## Dataset records:
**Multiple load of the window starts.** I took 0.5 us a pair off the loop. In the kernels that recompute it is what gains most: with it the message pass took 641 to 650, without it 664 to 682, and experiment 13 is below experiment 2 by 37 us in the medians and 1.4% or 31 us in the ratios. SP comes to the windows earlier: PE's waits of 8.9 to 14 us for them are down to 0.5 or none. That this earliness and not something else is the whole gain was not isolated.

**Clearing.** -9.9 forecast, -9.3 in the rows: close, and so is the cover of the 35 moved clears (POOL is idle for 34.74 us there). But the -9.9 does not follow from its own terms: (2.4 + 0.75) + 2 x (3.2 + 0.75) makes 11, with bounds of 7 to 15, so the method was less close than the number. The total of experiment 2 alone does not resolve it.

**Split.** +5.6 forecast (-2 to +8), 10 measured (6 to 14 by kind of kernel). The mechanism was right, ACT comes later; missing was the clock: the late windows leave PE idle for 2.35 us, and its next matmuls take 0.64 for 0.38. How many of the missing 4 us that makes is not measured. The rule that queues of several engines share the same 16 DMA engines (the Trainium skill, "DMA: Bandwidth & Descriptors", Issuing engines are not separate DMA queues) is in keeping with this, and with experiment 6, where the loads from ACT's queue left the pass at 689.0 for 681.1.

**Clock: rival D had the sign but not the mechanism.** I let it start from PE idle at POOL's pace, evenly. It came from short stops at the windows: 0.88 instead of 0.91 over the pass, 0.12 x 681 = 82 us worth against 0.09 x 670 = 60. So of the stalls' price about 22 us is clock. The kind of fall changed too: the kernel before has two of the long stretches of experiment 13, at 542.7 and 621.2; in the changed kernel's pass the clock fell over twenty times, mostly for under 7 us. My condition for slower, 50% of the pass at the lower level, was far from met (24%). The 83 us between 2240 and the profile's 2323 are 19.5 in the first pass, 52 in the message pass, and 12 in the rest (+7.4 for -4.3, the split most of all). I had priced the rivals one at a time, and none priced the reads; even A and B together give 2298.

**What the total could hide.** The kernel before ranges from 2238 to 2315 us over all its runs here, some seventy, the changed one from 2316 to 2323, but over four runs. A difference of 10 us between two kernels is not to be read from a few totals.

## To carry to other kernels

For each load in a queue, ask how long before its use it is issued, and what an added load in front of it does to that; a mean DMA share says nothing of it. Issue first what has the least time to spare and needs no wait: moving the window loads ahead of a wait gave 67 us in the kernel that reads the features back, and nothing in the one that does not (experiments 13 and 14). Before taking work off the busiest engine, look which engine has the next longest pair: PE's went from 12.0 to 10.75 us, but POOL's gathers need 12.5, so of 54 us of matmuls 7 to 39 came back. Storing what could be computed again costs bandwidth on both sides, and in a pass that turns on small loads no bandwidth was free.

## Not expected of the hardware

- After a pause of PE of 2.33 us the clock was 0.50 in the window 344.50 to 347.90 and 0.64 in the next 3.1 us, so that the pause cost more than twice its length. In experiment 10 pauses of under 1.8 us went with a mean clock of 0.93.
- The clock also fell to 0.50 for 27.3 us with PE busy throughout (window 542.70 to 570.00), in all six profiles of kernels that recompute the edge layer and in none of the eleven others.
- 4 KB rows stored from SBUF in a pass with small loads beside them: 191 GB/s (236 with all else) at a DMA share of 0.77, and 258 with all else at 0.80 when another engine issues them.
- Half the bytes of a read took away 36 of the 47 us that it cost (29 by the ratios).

--

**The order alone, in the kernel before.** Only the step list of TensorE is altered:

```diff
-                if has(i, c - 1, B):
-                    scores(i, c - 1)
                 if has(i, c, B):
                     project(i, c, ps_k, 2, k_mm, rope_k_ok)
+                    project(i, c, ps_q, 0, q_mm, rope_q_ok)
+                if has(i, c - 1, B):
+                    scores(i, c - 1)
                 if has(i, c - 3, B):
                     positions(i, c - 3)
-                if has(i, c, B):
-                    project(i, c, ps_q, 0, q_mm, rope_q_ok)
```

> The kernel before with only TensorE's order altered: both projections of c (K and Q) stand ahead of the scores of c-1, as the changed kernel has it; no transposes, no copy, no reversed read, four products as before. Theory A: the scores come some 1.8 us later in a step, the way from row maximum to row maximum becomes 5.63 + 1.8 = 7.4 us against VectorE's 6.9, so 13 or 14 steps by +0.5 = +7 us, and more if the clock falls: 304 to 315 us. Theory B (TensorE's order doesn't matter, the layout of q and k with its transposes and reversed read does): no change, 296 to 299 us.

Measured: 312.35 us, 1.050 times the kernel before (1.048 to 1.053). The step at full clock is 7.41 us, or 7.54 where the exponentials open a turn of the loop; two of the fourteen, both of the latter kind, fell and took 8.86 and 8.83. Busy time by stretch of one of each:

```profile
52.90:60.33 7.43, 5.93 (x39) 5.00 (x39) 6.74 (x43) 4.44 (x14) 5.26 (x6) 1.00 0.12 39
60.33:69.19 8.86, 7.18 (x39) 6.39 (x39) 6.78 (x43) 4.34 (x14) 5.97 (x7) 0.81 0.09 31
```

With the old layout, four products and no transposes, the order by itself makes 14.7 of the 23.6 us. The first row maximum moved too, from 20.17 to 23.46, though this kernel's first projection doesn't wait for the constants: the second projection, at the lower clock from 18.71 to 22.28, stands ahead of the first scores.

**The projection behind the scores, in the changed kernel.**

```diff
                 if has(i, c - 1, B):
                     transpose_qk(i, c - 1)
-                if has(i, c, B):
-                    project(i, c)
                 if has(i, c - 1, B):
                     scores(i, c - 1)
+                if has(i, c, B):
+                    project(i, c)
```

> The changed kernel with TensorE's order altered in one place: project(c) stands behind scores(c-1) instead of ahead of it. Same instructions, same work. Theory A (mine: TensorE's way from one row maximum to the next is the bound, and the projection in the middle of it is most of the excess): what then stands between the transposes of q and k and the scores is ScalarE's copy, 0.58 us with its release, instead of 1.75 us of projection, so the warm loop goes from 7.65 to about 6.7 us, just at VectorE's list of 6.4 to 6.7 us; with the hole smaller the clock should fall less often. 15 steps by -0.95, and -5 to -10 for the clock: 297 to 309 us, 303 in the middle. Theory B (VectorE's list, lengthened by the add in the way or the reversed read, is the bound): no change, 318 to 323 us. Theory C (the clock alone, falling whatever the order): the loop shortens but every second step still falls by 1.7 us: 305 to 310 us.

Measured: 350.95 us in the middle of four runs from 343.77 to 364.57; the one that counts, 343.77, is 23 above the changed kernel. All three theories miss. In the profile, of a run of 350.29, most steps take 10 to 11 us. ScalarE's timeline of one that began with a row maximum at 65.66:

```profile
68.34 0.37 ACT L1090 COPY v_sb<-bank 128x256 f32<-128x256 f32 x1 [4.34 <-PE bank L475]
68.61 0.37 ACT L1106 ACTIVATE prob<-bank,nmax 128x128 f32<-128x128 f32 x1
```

## What to work on:
Check all the records above and select each line where the string "moved" is found.

## Task response:
**Clearing.** -9.9 forecast, -9.3 in the rows: close, and so is the cover of the 35 moved clears (POOL is idle for 34.74 us there). But the -9.9 does not follow from its own terms: (2.4 + 0.75) + 2 x (3.2 + 0.75) makes 11, with bounds of 7 to 15, so the method was less close than the number. The total of experiment 2 alone does not resolve it.
With the old layout, four products and no transposes, the order by itself makes 14.7 of the 23.6 us. The first row maximum moved too, from 20.17 to 23.46, though this kernel's first projection doesn't wait for the constants: the second projection, at the lower clock from 18.71 to 22.28, stands ahead of the first scores.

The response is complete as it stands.